It may well be that we are a small market and the AD’s are choosy. It’s certainly a nice sentiment. But you cannot deny that Toronto leads the nation in their possession of that crippling “outward gaze”. The one that blindly passes over local talent in favour of ’superior international talent’. It’s the Canadian way. We can’t POSSIBLY be good enough!

I’ve often wondered if I would be busier in the Toronto market if I moved to NY.

Because it’s fun and it’s in another medium (animation- hurray!) lets look at some of Frank’s work. Here’s Guru Studio’s current Demo reel:

guru studio demo reel 2010 from guru studio on Vimeo.

Let’s turn to Wikipedia for some context on Tall Poppy Syndrome:

Tall Poppy Syndrome (TPS) is a pejorative term used in the UK, Ireland, Australia, New Zealand and Canada to describe a social phenomenon in which people of genuine merit are resented, attacked, cut down, or criticised because their talents or achievements elevate them above or distinguish them from their peers.

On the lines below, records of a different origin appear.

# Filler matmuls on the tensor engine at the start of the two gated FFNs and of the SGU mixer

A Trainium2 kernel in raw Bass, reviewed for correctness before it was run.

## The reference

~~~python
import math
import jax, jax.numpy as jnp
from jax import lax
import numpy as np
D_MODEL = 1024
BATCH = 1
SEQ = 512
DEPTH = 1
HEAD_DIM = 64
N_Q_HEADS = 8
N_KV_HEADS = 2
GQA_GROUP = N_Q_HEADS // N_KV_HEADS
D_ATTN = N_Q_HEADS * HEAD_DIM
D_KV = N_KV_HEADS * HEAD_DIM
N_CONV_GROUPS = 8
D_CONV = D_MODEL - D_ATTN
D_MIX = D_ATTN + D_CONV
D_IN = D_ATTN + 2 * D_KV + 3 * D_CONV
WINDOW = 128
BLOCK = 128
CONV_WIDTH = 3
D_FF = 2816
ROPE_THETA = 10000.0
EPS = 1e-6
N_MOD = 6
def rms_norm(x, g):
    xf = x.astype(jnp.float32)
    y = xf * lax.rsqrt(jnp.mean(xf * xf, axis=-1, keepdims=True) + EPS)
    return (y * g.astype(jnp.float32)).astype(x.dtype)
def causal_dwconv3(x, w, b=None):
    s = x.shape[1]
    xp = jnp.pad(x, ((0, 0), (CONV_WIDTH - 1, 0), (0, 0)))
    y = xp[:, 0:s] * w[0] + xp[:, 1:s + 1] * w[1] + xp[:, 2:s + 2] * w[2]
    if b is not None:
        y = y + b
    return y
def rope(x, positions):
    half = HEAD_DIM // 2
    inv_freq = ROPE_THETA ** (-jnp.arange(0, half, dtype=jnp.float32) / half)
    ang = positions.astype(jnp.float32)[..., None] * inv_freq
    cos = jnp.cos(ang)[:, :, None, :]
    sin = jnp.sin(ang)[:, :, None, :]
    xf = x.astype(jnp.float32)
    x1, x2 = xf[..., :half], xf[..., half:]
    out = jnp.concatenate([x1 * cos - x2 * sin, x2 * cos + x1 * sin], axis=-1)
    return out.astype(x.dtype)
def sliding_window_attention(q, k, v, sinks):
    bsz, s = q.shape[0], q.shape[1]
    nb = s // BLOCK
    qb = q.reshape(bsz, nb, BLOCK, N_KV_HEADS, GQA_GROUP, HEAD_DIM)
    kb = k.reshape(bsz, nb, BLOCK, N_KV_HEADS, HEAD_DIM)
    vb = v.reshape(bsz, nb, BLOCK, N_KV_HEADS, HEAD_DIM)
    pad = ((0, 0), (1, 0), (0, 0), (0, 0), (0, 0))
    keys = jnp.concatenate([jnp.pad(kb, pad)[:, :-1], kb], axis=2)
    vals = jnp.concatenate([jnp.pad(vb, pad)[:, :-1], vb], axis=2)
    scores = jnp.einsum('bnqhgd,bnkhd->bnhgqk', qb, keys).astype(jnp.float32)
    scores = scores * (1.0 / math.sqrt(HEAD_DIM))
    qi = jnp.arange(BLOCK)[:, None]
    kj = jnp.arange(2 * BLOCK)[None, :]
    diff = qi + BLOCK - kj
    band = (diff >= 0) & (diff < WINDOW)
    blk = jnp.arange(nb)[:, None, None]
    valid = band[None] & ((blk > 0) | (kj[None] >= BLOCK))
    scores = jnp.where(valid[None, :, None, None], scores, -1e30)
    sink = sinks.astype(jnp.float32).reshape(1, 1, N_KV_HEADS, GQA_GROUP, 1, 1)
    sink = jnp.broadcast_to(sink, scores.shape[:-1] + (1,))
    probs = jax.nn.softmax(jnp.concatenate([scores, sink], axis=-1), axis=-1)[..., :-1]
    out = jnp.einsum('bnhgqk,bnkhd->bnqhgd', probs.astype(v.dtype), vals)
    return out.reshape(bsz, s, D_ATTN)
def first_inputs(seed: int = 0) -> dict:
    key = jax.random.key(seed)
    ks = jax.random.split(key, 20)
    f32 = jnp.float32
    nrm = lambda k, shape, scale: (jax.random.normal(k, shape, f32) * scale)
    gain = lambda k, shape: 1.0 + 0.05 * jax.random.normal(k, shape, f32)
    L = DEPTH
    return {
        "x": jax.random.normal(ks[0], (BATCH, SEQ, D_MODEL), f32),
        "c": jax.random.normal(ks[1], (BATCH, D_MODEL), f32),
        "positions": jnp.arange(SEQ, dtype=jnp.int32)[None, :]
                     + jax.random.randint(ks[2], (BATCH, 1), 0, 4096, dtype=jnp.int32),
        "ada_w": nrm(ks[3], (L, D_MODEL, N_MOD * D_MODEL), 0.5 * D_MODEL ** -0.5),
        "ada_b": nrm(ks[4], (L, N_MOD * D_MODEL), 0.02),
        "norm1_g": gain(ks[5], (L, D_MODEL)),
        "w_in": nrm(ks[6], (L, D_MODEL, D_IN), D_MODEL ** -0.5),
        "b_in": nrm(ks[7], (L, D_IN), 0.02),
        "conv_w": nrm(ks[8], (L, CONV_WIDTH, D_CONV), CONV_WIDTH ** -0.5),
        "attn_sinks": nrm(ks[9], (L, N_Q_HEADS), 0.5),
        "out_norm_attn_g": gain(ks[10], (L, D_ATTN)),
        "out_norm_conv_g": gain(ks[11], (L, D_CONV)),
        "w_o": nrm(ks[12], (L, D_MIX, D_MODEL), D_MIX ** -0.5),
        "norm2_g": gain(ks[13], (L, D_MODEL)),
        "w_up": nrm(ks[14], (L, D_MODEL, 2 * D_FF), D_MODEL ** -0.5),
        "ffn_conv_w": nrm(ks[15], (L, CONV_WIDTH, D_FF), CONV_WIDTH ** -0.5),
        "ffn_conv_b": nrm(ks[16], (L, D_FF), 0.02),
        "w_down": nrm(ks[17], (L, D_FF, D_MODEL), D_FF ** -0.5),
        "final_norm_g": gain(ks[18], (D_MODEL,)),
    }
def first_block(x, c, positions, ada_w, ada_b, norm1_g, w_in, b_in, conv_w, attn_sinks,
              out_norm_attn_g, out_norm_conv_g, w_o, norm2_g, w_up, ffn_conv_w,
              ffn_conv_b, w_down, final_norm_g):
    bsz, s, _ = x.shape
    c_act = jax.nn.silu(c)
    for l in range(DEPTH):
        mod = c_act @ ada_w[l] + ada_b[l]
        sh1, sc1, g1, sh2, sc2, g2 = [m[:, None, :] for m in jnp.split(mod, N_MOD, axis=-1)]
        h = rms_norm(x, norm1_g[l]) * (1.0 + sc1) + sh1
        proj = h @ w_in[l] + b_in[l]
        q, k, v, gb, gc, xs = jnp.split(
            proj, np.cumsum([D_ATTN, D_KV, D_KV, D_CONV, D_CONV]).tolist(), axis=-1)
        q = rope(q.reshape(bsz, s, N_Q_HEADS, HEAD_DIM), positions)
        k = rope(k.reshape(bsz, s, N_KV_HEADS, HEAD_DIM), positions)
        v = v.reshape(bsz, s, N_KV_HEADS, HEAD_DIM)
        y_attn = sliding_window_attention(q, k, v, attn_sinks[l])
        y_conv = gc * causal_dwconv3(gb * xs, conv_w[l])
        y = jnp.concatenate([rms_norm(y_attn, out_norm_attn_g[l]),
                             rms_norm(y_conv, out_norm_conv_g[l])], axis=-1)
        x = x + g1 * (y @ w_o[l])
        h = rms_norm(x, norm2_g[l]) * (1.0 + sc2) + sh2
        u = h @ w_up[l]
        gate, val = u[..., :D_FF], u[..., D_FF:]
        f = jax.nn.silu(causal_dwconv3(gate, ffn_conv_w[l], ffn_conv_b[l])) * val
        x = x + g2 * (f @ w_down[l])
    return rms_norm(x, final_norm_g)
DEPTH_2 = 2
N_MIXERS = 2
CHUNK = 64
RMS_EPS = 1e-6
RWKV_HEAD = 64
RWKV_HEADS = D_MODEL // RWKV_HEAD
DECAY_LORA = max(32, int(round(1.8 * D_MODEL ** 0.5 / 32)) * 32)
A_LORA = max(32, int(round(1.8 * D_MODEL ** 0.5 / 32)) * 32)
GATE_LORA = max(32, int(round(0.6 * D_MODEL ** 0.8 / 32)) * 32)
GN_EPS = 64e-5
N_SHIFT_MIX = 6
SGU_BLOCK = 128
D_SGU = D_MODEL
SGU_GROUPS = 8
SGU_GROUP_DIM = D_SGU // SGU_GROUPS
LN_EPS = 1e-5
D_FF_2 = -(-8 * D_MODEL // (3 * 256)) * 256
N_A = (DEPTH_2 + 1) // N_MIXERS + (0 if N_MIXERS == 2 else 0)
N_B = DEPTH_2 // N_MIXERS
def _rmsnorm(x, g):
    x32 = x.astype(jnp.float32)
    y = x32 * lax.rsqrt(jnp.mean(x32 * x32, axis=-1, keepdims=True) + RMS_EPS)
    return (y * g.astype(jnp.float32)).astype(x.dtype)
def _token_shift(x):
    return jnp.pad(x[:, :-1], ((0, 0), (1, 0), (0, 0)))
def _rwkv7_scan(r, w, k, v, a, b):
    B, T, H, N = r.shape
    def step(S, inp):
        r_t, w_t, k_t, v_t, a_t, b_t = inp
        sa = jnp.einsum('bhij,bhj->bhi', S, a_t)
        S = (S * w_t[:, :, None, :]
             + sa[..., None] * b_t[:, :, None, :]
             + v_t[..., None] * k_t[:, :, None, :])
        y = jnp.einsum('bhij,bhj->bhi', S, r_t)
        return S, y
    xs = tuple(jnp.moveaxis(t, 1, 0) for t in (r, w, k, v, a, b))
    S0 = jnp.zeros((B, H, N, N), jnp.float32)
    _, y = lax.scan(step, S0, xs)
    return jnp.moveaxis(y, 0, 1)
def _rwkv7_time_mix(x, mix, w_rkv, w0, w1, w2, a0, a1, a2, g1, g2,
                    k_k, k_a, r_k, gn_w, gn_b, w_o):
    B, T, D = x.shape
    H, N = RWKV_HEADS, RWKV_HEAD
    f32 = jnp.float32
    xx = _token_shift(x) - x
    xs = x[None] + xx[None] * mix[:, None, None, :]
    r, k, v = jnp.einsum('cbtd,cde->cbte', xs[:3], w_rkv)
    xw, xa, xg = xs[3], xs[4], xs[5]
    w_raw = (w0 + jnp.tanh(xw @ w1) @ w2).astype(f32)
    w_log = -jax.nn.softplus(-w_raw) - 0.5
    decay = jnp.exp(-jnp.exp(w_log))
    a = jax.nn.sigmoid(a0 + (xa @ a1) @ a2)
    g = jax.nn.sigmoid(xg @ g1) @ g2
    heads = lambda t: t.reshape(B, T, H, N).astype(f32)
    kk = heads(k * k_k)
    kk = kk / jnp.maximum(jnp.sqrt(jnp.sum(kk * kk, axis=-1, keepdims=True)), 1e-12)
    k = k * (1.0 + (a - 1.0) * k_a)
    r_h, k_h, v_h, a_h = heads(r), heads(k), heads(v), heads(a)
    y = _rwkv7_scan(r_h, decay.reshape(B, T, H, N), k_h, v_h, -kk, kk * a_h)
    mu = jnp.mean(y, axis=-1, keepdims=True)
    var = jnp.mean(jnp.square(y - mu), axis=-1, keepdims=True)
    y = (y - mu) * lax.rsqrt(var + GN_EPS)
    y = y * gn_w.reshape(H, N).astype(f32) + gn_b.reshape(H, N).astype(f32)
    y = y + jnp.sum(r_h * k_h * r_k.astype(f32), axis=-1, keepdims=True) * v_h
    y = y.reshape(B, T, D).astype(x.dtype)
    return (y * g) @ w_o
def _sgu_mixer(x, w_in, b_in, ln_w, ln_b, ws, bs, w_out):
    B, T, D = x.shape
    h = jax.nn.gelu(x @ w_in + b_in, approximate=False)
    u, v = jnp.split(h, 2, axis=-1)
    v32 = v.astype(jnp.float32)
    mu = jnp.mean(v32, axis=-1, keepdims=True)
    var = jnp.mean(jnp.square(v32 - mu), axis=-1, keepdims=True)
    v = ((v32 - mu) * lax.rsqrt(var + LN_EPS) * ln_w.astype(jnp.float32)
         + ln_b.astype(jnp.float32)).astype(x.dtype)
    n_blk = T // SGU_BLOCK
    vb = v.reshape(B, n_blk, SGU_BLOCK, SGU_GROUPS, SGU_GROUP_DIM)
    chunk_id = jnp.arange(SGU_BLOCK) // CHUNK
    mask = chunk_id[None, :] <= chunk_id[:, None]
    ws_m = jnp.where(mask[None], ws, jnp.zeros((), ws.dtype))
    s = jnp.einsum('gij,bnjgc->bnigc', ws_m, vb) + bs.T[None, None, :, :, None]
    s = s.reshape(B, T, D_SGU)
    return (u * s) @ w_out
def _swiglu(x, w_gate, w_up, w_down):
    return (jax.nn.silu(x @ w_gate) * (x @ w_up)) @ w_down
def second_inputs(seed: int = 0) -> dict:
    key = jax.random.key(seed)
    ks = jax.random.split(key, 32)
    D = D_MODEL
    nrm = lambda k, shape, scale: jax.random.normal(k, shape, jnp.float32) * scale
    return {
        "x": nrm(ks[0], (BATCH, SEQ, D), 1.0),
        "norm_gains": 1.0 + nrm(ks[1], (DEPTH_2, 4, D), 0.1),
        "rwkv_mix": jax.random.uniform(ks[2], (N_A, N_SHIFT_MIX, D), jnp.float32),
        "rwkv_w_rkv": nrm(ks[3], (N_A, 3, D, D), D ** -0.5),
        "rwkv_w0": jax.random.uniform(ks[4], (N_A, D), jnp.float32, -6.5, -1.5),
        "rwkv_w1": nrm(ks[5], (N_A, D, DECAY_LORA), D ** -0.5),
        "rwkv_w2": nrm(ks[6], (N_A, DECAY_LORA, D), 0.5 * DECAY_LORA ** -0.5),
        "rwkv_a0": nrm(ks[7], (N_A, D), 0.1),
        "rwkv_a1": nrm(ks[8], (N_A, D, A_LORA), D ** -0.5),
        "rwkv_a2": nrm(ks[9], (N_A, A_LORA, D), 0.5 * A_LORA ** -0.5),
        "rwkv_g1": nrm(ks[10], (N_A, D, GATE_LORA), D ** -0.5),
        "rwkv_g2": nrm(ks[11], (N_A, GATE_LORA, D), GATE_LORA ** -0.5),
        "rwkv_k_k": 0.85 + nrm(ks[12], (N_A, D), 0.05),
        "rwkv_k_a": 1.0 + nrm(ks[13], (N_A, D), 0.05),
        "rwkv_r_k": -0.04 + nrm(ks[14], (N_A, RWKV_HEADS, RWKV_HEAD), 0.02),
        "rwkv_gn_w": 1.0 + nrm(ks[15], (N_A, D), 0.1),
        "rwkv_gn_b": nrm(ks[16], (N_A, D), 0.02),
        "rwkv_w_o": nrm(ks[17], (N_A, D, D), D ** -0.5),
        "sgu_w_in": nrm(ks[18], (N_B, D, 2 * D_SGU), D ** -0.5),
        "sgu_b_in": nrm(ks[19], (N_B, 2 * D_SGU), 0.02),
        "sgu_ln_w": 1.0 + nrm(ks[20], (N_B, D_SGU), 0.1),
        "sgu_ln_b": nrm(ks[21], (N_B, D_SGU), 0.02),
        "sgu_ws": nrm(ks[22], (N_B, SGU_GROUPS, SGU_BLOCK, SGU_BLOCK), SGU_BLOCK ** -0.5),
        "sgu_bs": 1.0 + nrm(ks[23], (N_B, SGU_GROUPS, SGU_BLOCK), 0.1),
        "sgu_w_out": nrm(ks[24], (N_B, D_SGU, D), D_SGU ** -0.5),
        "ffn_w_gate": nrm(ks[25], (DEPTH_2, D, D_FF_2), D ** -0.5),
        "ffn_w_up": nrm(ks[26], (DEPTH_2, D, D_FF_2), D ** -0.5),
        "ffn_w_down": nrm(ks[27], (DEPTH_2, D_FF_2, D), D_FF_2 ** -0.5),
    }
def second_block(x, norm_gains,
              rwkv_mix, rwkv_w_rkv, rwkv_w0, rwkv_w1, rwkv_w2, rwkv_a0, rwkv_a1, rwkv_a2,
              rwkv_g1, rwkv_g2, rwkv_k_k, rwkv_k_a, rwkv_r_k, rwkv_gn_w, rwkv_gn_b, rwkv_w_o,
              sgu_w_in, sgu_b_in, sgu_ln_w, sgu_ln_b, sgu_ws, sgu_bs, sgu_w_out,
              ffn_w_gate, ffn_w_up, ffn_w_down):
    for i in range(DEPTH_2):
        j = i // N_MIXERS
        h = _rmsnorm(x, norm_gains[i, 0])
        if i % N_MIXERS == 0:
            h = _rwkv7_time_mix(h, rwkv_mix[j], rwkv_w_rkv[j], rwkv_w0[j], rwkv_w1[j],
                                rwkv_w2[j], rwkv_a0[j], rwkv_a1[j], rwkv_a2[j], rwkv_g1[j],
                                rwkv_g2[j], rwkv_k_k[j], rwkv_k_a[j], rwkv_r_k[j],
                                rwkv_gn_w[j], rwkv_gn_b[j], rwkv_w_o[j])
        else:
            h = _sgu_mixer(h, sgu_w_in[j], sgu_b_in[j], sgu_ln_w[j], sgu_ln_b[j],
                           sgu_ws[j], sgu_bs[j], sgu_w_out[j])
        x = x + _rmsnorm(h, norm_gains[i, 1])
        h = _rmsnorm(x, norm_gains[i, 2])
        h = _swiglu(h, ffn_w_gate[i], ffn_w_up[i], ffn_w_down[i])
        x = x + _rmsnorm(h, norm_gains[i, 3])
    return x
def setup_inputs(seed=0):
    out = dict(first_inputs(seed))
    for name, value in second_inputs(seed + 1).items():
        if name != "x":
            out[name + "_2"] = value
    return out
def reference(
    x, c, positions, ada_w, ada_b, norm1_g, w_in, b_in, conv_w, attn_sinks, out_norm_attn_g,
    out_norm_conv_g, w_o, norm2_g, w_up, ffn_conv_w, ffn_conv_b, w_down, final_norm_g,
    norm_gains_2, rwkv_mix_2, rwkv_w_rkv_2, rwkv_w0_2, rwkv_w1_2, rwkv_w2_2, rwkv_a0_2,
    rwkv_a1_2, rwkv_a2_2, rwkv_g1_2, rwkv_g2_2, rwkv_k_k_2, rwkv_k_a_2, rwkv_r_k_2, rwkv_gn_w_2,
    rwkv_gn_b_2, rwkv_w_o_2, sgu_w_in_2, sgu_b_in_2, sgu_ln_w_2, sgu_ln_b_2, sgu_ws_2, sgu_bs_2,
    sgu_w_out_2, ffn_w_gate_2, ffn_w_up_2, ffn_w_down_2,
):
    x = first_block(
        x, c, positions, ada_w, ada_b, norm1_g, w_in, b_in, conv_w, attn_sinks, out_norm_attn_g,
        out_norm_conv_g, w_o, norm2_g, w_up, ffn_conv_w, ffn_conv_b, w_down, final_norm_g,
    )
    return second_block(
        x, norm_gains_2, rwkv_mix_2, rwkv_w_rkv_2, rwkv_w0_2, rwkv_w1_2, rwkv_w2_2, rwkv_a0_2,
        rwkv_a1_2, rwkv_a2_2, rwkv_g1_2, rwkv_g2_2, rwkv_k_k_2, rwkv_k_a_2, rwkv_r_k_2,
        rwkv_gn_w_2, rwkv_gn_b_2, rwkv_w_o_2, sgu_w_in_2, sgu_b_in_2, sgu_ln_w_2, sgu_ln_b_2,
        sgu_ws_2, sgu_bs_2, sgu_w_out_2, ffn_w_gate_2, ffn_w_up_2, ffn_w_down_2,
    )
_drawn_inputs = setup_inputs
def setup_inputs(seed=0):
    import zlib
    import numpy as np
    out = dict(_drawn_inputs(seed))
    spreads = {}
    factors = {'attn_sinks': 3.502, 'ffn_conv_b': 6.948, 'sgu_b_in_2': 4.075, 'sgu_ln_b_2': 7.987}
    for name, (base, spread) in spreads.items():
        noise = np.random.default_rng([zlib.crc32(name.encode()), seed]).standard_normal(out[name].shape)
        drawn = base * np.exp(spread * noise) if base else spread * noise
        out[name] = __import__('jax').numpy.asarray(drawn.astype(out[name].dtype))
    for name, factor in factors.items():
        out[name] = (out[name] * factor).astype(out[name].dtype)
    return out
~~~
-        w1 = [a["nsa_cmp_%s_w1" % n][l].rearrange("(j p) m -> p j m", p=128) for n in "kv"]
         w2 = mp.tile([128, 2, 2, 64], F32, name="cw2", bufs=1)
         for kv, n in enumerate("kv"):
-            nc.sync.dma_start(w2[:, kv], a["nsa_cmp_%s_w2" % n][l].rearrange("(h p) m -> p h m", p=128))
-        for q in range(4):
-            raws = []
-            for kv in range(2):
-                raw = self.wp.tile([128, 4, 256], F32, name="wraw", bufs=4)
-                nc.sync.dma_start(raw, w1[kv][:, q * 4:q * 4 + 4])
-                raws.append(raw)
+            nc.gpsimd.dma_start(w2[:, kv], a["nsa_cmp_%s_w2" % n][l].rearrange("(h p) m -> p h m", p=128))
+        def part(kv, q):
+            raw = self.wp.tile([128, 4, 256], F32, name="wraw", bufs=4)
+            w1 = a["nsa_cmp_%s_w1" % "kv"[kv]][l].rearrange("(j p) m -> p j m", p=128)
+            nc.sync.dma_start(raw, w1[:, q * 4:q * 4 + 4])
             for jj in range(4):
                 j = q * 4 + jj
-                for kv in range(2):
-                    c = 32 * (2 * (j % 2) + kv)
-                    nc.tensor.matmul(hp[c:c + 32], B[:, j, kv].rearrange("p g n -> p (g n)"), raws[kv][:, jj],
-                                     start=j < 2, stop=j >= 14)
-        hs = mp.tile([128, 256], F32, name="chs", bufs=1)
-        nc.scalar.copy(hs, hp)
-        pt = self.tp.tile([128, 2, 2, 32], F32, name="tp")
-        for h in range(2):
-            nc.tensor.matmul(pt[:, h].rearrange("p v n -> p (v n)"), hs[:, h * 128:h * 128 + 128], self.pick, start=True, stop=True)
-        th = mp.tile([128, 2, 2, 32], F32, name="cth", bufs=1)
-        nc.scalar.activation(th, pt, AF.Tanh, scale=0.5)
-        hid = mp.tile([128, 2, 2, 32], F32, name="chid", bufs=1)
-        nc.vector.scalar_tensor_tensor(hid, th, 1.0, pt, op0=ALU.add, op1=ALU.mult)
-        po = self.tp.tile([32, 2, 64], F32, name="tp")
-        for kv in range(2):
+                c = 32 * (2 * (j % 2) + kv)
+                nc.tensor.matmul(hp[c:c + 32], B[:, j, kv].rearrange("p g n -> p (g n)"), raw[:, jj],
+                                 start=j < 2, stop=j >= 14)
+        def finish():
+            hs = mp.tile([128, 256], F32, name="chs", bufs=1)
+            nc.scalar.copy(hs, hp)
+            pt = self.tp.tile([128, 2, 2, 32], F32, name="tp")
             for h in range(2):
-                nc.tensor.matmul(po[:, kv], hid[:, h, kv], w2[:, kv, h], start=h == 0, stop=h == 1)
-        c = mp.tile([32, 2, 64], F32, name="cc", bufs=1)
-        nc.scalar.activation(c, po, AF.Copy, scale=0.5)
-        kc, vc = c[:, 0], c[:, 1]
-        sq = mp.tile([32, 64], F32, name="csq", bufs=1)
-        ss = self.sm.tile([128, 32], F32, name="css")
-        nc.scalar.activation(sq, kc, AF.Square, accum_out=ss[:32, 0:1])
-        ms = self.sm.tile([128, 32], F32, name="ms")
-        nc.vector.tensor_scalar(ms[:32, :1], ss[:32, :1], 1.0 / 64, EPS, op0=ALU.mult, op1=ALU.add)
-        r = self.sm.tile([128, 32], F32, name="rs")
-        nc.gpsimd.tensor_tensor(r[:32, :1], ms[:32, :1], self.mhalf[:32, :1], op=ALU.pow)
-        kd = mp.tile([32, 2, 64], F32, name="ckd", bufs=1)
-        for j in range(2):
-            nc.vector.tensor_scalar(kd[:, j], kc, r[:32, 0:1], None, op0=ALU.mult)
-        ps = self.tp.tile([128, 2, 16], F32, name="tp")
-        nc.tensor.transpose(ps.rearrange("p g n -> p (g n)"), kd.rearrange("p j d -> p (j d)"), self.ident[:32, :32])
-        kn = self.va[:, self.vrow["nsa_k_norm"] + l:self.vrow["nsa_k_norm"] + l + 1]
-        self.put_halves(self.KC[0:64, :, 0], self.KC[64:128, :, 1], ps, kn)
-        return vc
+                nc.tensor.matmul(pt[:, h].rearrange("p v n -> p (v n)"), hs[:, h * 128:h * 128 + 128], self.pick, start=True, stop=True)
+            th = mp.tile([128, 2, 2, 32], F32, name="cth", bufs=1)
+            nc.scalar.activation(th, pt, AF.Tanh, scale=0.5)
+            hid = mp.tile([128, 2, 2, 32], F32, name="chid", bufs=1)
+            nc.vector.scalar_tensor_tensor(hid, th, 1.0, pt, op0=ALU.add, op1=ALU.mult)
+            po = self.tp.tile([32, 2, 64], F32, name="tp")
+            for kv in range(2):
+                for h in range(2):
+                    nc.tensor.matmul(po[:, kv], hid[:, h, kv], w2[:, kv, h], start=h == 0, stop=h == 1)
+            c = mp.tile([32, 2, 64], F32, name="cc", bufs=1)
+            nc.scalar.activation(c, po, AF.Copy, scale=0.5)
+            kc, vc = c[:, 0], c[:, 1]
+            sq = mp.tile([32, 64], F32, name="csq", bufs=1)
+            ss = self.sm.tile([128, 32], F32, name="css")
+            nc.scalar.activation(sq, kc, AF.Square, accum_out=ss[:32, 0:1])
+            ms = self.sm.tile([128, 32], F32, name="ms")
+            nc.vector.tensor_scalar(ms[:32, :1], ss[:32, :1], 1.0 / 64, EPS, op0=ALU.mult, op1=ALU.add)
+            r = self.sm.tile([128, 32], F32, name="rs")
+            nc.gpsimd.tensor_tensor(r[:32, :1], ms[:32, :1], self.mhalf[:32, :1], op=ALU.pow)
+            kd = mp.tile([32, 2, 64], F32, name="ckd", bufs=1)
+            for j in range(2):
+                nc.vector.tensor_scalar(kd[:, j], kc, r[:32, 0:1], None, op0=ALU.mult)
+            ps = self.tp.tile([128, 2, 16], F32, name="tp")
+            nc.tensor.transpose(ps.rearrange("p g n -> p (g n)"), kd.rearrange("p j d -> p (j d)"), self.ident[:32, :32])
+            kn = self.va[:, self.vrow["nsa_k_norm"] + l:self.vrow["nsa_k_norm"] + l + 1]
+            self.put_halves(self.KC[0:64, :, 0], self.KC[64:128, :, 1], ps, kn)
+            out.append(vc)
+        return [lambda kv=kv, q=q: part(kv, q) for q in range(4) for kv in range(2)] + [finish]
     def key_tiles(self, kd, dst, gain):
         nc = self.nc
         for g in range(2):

Critics of the tall poppy syndrome sometimes declare that the United States is relatively free of “tall poppy” attitudes. Americans are thought to appreciate the successful, seeing them as an example to admire and attempt to emulate. In the cultures of the UK and Commonwealth nations, such commentators assert, many resent success of their fellows.

There are two things here: cutting down your compatriots and the tendency to favour those from away.

I can think of several photographers who struggle with different versions of TPS-related injuries.

Shooter A lives here, has a lot of success in the US but can’t seem to get anything of substance in Toronto. Photographer B left Canada many years ago and is top of his game in America. Recently, he’s turned his attention back to Canada and really wants to have success “back at home” too, oddly, it’s been a bit of a struggle. And I know reps who have serious concerns that once their Canadian shooters achieve major success here, they will leave for the US.

As I am loath to point out too often, there are many many different reasons that you get the job. The suitability of your photography is not always the only determining factor. What a shame though that it has to go deeper into our own national psyche and the trouble we have envisioning ourselves as good enough.

So I want to know: Is America free of TPS?

{ 8 comments… read them below or add one }

Anna February 23, 2010 at 12:36 am

I have always found that Torontonians suffer from two ills. One that they feel that anything outside their borders is more worthy and two that many in the Toronto ‘industry’ have a self inflated sense of their own worth.

I’ve heard one too many stories about industry insiders that felt they were the s@$!t here and then got their buts handed to them on a platter when they went to explore other markets expecting to be lavished with praise. Yes, it’s harsh and no, this description doesn’t apply to everyone, but I think we all know at least one person who fits the bill. I’ve also heard of great success stories, where talents went ignored here and went on to great things abroad because someone somewhere else had the balls to take some risks.

Maybe Torontonians should just focus on getting it right inside their own borders. Hire your own for a while, keep the egos on simmer and aspire, like our American neighbours to reward great work instead of great hipster style or someone’s ability to slag a beer when the day is done. At the end of it all, we sell stuff to people who don’t need to buy it. We sell the dream and everyone one of us who gets to make a buck doing what we do is really lucky to do it. We could all be sitting facing a brick wall every day, but we get paid to create.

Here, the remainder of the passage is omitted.